Your task is to copy the lines of the data below from the line holding "- The rounding" through the line holding "- ACT and PE: constant", inclusive, exactly and with nothing added.

[[ SOURCE MATERIAL, beginning ]]

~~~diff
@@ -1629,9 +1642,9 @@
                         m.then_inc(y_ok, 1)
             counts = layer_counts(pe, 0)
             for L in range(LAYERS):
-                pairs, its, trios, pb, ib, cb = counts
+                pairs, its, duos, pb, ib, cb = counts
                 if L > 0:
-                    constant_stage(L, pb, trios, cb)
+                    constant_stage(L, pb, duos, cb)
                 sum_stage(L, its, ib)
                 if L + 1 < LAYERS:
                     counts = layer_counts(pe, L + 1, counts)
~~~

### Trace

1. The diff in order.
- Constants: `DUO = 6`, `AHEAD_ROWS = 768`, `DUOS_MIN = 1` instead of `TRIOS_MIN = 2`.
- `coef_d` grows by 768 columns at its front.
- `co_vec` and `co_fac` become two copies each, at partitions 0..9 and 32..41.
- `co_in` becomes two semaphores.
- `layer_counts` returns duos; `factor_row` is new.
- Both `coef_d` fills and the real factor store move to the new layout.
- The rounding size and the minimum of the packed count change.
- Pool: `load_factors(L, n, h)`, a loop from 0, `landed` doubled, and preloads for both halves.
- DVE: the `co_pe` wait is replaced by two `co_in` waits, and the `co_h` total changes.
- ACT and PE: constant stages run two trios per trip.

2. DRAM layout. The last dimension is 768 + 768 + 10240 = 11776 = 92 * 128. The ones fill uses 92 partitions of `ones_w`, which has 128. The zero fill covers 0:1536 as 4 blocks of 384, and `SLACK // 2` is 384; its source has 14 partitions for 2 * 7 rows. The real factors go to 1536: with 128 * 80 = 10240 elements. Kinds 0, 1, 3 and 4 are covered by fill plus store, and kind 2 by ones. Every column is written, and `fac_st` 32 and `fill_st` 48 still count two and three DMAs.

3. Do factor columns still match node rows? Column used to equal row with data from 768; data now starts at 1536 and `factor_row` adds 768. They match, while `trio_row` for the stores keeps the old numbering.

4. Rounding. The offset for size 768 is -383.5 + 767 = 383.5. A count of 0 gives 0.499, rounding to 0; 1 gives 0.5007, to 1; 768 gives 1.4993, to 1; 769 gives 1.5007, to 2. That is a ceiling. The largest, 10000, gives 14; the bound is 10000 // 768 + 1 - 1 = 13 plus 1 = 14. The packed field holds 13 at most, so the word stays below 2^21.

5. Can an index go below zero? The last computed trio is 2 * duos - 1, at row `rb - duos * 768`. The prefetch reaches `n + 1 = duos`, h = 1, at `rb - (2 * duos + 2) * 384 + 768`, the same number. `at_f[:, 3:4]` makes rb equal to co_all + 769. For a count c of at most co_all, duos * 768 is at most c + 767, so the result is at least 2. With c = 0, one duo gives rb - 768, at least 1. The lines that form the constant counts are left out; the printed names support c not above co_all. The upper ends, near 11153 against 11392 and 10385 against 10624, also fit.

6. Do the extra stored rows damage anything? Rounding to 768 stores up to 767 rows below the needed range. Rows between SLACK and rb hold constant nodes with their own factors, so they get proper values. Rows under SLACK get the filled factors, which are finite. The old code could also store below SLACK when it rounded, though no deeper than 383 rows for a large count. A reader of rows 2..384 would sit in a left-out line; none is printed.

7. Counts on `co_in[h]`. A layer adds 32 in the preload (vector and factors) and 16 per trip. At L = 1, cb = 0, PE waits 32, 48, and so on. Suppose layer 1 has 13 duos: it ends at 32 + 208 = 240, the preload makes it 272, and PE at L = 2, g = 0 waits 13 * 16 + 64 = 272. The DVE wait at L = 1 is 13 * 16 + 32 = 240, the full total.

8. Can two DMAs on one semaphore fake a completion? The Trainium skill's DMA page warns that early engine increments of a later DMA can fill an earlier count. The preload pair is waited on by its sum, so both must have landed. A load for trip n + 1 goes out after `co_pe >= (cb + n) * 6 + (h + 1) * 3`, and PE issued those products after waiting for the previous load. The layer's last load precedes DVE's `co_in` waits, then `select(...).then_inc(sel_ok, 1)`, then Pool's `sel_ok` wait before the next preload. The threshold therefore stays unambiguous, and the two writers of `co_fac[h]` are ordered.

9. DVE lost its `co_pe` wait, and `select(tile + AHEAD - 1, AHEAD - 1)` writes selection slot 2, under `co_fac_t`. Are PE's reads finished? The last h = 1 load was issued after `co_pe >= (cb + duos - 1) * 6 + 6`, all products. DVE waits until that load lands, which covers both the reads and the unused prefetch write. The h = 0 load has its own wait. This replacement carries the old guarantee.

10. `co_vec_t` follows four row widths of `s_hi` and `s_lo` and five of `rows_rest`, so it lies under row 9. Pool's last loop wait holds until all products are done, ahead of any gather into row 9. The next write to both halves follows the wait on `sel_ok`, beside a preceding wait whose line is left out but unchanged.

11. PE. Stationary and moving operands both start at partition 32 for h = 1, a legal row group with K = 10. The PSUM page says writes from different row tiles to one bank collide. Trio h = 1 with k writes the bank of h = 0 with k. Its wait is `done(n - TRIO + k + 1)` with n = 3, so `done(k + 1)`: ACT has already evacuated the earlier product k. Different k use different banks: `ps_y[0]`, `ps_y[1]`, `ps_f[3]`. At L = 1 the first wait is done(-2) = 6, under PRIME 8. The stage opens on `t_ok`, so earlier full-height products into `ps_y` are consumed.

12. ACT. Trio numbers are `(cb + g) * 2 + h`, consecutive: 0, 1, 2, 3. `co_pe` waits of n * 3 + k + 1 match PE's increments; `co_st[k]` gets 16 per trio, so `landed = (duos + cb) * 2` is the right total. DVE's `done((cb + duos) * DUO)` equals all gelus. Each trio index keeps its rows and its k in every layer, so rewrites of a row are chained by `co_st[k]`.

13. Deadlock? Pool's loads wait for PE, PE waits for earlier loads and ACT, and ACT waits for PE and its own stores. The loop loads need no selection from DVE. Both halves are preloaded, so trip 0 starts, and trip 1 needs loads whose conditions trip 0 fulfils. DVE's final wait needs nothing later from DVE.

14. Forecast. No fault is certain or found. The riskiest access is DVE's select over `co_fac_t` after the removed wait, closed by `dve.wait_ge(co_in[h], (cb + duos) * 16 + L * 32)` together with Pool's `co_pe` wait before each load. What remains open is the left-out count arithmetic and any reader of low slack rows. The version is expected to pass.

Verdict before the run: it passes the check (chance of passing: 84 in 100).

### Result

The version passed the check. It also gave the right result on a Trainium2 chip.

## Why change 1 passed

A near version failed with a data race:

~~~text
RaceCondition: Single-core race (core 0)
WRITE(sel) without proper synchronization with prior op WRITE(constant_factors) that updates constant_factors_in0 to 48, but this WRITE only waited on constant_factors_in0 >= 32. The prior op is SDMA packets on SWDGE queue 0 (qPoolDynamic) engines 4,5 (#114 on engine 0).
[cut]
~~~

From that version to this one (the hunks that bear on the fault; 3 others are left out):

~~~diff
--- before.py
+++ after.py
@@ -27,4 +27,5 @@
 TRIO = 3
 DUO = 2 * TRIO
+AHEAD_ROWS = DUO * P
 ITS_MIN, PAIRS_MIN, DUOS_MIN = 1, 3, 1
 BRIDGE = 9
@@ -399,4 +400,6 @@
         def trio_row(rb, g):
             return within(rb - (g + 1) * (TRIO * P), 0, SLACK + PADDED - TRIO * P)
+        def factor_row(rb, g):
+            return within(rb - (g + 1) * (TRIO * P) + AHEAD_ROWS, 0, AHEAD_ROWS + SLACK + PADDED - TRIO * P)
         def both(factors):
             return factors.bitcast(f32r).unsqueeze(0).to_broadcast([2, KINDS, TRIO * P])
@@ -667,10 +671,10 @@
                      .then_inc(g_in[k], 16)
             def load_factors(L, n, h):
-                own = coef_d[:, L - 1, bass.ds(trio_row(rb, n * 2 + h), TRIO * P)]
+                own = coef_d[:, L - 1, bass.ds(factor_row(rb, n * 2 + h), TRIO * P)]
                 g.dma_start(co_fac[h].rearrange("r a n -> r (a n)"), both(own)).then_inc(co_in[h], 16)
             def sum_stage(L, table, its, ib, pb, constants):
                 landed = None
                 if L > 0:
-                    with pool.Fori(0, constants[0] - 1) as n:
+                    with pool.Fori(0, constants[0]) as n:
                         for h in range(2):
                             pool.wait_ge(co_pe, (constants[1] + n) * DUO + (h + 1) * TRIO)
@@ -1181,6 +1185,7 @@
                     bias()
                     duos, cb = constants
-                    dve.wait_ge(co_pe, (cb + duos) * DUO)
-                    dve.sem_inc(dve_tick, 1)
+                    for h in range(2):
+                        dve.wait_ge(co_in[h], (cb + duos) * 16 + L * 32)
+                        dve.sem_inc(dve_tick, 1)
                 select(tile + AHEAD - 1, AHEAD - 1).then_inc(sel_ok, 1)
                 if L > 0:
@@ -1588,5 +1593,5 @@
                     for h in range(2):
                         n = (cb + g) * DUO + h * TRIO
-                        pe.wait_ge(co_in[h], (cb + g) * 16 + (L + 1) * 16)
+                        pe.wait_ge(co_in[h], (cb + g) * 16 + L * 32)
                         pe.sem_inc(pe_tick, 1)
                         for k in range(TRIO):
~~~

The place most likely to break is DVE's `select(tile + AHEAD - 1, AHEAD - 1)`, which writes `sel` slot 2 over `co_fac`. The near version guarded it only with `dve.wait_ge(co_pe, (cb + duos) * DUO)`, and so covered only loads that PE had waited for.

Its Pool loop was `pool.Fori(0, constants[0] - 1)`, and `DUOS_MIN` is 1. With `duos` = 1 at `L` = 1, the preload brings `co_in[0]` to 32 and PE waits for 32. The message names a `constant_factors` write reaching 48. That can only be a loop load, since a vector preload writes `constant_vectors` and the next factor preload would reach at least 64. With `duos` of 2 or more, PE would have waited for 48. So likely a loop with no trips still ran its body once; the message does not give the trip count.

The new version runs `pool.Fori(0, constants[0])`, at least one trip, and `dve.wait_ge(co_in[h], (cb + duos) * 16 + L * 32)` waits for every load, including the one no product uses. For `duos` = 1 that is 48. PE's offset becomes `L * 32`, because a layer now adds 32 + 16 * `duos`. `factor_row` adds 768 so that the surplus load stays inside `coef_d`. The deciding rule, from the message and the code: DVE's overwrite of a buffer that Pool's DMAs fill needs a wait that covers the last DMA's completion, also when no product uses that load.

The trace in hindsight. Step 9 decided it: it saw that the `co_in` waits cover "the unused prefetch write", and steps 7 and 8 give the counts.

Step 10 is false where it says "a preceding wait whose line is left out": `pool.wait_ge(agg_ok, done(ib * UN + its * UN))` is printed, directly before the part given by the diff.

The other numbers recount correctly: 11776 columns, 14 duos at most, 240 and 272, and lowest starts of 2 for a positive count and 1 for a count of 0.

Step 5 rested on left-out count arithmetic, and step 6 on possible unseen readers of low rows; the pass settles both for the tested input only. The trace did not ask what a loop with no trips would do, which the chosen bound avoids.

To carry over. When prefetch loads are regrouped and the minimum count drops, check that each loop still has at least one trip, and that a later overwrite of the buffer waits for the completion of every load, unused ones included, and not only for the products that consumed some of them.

[[ SOURCE MATERIAL, end ]]

# YOUR SOLUTION
- The rounding size and the minimum of the packed count change.
- Pool: `load_factors(L, n, h)`, a loop from 0, `landed` doubled, and preloads for both halves.
- DVE: the `co_pe` wait is replaced by two `co_in` waits, and the `co_h` total changes.
- ACT and PE: constant stages run two trios per trip.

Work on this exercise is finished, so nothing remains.